[sci.misc] Of Joseph Newman, playwright Mamet, the NBS, and the Tesla Society

jaw@ames.UUCP (02/26/87)

# "The mind of man is less perturbed by a mystery he cannot explain
#  than by an explanation he cannot understand." -- Lenox Lohr,
#  general manager, Century of Progress Exhibition, Chicago, 1933

     David Mamet's play, "The Water Engine" (Grove Press, 1978),
is about such a character as inventor Joseph Newman.   Produced memorably
as a National Public Radio Earplay, Mamet's tale of paranoia and sharks
in the patent business predates the Newman brouhaha by some years.

     So it is with a sense of deja vu that we have read the coverage of
Newman's machine in Science and New Scientist over the past year.  But the
controversy rolls on after the National Bureau of Standards tests, with
revelations reported in Electronic Design (Jan. 22, 1987 -- p. 16) about
oversights borne out in the December trial.

     Herein editorial writer Carole Patton speaks of Unisys (nee Sperry)
chief physicist Roger Hastings' continued defense, consisting of a speech
he presented in August to the IEEE Tesla Society, where he delivered the
first scientific paper explaining Newman's unorthodox electromagnetic theory
(purportedly with some mathematical proof).  With quips such as "Hastings
may become Joe Newman's Maxwell", the editorial presents new information about
a Hastings motor redesign, and whets appetite for more, hinting at a trial
transcript which would surely inspire a Hollywood screenwriter.

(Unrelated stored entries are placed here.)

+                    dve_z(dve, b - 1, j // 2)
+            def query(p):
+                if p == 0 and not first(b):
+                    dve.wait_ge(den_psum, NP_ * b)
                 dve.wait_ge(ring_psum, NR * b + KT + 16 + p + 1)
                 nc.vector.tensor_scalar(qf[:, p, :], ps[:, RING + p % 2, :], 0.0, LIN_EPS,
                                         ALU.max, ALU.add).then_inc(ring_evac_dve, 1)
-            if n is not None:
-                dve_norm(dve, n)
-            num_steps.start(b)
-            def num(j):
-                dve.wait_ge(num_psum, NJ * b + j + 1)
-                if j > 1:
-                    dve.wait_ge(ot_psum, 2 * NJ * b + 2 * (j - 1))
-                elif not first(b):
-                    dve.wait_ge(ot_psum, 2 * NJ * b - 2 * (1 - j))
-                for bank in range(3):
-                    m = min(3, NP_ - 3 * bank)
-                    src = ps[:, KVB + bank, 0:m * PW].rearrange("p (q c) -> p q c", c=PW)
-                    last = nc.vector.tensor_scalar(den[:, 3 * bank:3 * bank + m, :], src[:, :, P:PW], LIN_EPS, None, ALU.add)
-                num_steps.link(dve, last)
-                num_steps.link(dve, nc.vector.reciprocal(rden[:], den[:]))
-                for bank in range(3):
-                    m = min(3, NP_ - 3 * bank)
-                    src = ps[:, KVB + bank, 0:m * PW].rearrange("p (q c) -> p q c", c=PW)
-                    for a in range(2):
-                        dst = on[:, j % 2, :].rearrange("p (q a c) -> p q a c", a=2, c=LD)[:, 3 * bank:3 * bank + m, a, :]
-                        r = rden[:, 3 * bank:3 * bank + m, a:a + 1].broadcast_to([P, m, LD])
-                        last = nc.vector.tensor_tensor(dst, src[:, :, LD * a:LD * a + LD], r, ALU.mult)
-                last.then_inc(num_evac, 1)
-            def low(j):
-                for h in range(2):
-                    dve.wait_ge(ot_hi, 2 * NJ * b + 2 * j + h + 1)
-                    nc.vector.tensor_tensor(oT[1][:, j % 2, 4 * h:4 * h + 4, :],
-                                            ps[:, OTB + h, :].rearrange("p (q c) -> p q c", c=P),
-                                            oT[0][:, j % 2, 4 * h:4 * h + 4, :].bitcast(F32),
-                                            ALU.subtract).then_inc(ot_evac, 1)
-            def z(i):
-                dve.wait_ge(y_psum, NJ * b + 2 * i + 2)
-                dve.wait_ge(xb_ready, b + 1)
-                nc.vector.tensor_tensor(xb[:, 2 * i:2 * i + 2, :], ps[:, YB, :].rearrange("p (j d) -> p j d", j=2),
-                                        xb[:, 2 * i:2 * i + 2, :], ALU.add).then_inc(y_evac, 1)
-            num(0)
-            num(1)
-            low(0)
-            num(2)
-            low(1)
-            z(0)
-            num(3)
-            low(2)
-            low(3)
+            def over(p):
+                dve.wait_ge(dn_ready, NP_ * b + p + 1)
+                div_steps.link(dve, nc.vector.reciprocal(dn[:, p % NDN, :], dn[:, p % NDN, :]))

     Now many of us know that Sperry was called Sperry Gyroscope during
WW2, so Hastings' interest in the "gyroscopic particle" theory is believable.
And Sperry has been involved with respectable research since (e.g. Unix buffs
should realize that the Welch in Lempel/Ziv/Welch was able to popularize
the LZ algorithm embodied in 'compress' only after a Sperry research center
was disbanded -- a neat way to bring heretofore proprietary work into the
public domain).

     But there are so many loose ends.  For example, what should be
made of the (unintentional?) NBS grounding and low-pass filtering of the 8
and 10 kHz power components in the Newman motor output?  Or the Patent Office
admissions about some mysterious "extended battery life" tests?  What do
other engineer/physicists think of Hastings' ideas?  Why do reports
understandably dismiss notions of perpetual motion, but not that of simple
energy/matter conversion?  (Remember the Migma man of fusion, redeemed from
the nether world of science crackpots at last report, or the nutty coverage
of anti-relativist Stefan Marinov in Nature and New Scientist?)

     More to come, to be sure.  But if you were there at the Tesla society
meeting, or have a copy of the Hastings paper, please post in this space
the stuff of a new episode in the perpetuum mobile saga.